A consequence of this formulation is that while the splitting fields of $x^p-x+c$ and $x^p-x+2c$ are both equal to $L=K(\beta)$, the above correspondence associates a different generator of the Galois group with the latter polynomial. The automorphism $\sigma$ that maps $\beta\mapsto \beta+1$ will map $2\beta\mapsto 2\beta+2$, so we should associate $x^p-x+2c$ with the pair $(K(\beta),\sigma^2)$ instead of $(K(\beta),\sigma)$. Observe that those two pairs cannot be equivalent according to the above definition because $\sigma'=\sigma^2$ (and here every possible $\psi$ commutes with $\sigma$).
A few closing remarks:


*

*I may be out of my depth here, but I hazard a guess that the interpretation of this result in terms of Galois cohomology makes it necessary to specify the action of a fixed generator of the cyclic group.

*An analogous problem is present in Kummer theory also.

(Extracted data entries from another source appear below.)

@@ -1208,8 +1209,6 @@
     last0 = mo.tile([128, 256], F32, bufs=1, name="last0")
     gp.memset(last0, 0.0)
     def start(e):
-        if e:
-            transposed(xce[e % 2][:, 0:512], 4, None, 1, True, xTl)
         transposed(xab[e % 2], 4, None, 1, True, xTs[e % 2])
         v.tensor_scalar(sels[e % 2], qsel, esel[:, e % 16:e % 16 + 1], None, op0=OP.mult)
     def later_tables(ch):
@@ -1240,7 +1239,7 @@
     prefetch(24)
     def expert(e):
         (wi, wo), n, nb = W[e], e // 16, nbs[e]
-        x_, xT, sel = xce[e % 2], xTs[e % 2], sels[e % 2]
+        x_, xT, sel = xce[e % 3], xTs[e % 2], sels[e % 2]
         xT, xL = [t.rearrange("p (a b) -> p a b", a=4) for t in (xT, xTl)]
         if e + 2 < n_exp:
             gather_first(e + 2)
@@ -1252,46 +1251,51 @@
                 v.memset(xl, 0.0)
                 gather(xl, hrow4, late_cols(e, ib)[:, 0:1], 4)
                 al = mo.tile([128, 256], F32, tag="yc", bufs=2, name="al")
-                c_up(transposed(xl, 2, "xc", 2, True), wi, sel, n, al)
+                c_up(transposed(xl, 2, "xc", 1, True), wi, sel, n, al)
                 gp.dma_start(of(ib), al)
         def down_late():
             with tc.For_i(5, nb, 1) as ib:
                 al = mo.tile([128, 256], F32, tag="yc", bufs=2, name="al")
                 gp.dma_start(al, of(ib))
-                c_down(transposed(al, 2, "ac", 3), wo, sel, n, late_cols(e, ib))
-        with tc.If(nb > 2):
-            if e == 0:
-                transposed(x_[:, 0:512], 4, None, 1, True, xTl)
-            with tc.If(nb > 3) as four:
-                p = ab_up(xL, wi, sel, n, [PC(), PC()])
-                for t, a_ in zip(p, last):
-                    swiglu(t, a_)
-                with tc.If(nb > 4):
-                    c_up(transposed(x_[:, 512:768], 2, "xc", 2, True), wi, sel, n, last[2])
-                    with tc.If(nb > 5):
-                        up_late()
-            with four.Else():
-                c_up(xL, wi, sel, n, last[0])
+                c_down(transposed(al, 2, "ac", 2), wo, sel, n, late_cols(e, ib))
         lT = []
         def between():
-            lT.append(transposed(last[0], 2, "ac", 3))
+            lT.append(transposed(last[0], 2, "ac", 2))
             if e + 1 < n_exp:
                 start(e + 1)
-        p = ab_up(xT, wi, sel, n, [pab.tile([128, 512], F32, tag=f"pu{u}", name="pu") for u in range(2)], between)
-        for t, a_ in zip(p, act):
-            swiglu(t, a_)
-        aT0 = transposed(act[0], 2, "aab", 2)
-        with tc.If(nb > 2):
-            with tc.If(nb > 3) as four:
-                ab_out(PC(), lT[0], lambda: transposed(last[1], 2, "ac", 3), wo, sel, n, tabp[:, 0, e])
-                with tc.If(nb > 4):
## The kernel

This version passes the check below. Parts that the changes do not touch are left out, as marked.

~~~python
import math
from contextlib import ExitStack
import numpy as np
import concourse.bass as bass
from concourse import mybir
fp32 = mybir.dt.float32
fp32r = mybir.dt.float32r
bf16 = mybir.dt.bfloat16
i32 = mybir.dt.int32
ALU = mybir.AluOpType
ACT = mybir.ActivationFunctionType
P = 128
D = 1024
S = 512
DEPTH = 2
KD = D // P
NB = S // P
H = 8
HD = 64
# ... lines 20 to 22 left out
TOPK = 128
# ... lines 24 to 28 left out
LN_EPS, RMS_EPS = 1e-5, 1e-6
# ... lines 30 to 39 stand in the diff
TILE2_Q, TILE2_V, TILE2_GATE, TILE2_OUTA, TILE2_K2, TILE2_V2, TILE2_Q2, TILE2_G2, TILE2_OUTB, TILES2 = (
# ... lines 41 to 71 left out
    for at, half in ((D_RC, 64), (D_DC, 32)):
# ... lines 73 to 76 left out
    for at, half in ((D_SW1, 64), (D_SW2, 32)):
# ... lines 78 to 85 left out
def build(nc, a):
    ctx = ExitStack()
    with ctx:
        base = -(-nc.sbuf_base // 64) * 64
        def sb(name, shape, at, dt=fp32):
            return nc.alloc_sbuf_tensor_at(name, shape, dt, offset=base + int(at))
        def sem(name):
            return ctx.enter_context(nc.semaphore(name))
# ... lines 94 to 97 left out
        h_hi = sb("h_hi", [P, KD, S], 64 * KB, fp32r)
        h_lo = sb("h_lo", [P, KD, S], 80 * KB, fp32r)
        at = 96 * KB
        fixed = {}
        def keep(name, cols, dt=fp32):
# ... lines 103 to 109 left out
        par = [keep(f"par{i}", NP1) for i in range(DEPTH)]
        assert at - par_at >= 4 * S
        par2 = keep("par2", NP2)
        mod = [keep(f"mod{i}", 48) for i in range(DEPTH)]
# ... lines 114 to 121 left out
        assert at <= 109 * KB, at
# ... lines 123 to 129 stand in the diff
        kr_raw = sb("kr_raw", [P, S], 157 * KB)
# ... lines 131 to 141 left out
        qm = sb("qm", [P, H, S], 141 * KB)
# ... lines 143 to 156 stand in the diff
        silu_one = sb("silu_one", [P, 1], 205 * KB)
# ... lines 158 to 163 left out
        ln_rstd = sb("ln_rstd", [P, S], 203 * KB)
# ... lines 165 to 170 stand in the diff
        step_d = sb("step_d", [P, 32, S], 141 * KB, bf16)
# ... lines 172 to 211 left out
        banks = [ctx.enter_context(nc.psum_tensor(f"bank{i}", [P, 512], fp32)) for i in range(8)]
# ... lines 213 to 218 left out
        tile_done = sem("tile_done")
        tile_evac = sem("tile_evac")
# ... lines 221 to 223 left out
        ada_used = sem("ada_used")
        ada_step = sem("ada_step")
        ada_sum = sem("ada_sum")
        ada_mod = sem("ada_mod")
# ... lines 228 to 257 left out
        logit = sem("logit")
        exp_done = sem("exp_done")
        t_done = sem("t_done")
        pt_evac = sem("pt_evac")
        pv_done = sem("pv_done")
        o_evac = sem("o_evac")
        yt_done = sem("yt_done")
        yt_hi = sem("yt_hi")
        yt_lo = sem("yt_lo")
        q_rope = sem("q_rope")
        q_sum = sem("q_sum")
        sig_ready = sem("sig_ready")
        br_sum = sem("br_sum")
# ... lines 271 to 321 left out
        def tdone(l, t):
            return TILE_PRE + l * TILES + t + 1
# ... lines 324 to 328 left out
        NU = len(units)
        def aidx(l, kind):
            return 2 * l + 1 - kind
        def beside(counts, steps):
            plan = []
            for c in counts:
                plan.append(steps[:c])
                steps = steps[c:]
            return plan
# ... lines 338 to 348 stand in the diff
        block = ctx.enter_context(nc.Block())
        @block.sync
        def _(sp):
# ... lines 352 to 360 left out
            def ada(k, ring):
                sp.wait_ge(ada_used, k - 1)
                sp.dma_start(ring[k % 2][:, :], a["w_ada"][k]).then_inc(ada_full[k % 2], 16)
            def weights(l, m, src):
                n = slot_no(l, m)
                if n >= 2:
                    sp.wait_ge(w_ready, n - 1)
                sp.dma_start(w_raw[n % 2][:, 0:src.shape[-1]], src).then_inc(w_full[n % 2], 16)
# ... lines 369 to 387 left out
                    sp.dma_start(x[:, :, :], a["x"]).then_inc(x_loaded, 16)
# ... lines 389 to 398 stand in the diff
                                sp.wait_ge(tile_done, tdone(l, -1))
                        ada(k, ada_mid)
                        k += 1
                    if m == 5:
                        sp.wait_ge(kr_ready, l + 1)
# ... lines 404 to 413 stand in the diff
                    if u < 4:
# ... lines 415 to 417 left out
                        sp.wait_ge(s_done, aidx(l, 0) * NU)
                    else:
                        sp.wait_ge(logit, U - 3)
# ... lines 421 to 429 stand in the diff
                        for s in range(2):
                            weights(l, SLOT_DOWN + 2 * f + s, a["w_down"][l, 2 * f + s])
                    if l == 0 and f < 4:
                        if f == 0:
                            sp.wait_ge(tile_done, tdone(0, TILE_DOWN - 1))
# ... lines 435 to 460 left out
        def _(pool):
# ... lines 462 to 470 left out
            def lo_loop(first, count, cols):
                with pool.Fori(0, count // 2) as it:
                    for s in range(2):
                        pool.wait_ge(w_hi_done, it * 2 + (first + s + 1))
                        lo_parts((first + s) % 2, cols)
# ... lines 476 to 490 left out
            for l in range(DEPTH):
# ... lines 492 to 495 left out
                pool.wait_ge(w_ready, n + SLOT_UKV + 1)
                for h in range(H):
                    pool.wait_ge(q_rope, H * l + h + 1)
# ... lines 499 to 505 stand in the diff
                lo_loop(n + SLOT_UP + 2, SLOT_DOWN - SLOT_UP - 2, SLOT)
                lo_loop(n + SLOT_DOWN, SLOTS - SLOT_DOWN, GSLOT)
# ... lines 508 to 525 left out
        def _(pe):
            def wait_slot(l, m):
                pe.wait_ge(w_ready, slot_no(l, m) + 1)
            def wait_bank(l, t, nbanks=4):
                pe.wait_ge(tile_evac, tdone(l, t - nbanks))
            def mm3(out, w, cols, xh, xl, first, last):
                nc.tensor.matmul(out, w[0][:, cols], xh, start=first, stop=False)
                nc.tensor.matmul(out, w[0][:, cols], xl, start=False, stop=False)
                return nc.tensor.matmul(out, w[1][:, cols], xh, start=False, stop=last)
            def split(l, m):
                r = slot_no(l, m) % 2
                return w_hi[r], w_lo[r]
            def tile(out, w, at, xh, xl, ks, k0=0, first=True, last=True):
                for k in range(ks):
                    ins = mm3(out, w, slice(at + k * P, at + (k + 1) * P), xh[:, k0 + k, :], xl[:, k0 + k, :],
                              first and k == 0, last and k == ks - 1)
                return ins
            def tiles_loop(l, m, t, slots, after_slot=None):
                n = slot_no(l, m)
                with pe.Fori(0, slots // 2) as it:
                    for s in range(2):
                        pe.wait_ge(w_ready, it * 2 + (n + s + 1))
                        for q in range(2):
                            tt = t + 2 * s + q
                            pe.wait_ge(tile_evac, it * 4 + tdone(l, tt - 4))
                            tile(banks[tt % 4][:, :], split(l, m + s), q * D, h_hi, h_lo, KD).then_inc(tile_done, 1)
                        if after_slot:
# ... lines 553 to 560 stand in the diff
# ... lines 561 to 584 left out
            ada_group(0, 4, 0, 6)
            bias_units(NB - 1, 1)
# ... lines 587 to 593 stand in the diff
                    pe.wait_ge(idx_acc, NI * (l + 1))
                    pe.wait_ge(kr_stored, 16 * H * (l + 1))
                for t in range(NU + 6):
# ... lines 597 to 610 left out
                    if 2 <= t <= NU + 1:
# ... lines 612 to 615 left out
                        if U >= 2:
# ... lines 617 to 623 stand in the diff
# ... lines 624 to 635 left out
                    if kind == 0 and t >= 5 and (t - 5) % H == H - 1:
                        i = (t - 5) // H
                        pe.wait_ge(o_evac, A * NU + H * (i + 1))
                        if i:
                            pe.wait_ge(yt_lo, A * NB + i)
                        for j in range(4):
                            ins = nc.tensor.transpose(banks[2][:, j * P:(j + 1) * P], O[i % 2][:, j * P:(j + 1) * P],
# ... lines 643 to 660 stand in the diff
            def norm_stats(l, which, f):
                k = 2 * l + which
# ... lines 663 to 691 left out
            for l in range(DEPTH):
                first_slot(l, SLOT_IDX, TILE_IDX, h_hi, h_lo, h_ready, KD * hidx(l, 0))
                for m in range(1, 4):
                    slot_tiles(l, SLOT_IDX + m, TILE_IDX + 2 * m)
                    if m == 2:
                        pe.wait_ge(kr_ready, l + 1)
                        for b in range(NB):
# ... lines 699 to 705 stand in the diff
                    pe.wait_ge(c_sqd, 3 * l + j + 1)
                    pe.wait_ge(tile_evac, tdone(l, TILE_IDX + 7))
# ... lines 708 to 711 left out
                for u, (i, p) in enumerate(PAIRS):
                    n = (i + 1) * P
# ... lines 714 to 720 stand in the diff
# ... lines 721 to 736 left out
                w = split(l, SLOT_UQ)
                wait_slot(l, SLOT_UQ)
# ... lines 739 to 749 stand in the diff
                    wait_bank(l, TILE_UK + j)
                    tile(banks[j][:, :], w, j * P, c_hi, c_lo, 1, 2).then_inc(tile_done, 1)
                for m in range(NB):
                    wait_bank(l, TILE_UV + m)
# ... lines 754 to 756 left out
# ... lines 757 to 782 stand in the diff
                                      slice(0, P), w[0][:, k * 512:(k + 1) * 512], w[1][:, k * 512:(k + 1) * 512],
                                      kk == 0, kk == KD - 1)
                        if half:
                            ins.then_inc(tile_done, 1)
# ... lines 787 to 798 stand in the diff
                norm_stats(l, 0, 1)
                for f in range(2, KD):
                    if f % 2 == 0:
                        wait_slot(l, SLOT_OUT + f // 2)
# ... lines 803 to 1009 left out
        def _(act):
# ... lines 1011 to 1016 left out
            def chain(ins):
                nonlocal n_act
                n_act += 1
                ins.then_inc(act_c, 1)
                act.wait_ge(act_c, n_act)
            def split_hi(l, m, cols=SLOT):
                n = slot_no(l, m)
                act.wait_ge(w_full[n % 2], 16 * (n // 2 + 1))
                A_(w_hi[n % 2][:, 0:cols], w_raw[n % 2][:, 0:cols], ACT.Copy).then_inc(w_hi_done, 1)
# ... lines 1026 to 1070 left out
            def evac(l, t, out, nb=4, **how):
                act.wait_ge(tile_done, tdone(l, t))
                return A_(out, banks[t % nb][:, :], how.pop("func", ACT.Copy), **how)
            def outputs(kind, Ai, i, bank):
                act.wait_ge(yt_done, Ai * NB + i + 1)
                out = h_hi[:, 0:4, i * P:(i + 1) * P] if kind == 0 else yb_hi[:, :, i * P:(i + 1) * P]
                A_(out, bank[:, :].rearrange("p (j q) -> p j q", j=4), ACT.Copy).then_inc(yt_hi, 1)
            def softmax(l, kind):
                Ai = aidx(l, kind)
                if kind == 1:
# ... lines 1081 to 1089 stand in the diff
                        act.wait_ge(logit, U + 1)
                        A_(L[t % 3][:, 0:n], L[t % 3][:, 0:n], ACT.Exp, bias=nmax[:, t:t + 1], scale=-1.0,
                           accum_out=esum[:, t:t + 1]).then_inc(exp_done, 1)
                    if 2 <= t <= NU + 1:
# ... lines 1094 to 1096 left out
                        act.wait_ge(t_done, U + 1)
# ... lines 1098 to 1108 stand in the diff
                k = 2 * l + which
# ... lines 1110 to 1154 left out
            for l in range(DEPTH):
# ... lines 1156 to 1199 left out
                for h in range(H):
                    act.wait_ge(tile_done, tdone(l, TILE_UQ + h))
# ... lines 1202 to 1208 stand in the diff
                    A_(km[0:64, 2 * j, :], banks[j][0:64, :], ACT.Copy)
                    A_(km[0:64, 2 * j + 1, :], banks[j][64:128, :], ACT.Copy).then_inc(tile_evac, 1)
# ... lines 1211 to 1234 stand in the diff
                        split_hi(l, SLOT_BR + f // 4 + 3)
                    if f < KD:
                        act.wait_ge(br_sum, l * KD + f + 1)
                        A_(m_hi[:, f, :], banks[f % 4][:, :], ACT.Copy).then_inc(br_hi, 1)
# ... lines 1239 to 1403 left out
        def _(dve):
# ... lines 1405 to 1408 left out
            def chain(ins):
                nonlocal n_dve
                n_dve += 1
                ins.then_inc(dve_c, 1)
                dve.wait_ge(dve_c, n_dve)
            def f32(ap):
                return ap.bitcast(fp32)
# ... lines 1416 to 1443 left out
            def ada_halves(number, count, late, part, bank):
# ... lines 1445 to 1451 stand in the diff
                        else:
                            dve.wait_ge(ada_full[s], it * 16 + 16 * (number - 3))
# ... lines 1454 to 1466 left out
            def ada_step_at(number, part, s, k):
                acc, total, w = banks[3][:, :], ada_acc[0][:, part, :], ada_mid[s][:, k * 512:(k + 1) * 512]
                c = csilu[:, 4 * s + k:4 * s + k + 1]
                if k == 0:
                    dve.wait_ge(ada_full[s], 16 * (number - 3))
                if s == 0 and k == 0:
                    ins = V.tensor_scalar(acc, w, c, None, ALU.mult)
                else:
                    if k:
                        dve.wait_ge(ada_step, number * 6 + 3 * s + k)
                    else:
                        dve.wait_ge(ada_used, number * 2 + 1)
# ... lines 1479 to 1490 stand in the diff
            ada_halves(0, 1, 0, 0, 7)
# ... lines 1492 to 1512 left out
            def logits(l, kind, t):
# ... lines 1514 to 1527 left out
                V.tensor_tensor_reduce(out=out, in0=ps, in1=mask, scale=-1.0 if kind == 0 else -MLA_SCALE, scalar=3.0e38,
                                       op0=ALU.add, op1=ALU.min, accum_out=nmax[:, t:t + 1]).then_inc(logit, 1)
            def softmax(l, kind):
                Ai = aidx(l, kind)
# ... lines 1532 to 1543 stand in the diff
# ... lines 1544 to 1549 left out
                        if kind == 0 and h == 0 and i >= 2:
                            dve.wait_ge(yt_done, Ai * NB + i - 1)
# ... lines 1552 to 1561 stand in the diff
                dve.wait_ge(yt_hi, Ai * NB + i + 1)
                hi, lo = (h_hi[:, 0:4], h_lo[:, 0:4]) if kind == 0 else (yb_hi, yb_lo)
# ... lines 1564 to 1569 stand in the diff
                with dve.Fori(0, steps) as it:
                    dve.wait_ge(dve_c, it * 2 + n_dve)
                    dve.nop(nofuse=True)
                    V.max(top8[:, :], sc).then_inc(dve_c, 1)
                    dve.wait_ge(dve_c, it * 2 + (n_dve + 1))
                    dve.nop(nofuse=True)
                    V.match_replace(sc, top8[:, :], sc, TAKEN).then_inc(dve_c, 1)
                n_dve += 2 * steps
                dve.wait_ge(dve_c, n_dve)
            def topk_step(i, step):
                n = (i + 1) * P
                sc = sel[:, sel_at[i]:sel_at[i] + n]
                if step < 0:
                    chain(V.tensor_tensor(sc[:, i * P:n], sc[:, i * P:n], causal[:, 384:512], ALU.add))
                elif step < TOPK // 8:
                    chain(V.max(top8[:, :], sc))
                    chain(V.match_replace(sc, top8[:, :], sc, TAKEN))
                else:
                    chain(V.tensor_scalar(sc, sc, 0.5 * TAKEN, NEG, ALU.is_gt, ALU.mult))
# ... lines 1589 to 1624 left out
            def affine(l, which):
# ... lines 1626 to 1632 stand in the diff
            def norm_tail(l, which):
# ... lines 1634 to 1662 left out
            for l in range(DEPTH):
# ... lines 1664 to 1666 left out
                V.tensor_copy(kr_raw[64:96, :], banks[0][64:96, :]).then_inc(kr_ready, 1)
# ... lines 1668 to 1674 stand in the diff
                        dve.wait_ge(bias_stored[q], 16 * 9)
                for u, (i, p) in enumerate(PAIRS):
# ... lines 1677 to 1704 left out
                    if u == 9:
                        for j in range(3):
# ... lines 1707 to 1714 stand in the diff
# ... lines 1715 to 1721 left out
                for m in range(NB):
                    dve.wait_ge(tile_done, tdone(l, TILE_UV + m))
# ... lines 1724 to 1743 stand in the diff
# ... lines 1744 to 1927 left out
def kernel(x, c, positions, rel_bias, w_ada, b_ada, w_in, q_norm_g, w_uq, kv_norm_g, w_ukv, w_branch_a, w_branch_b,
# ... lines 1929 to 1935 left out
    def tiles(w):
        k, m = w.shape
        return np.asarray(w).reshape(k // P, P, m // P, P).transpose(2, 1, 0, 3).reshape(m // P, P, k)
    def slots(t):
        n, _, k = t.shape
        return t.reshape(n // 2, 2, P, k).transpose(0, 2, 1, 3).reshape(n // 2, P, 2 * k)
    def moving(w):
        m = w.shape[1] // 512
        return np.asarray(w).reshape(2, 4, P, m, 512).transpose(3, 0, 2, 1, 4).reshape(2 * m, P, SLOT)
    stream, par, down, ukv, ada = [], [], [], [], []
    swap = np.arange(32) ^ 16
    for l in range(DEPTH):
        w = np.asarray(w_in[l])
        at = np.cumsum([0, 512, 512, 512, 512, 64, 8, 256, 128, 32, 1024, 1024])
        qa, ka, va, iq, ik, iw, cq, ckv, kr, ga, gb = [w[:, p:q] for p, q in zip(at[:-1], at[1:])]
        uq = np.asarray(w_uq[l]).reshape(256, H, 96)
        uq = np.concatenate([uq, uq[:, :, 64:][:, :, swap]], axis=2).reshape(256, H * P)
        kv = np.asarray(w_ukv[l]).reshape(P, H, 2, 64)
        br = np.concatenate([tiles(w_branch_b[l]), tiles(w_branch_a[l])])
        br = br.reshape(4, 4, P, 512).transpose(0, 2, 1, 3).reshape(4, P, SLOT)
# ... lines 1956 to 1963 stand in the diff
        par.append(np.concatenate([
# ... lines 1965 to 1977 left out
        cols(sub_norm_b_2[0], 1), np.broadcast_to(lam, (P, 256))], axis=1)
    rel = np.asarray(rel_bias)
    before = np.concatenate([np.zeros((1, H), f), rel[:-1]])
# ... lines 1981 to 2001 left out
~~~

For example, with $K=\Bbb{Q}(\omega)$, $\omega=e^{2\pi i/3},$ the cyclic cubic extensions $K(\root3\of2)$ and $K(\root3\of4)$ are clearly equal (as subsets of $\Bbb{C}$) even though $2$ and $4$ belong to distinct (multiplicative) cosets of the subgroup of cubes of $K^*$. Here we also resolve the problem by observing that the automorphisms of $K(\root3\of2)$ that map $\root3\of2\mapsto\omega\root3\of2$ and $\root3\of4\mapsto \omega\root3\of4$ are similarly squares of each other, i.e. distinct generators of the Galois group.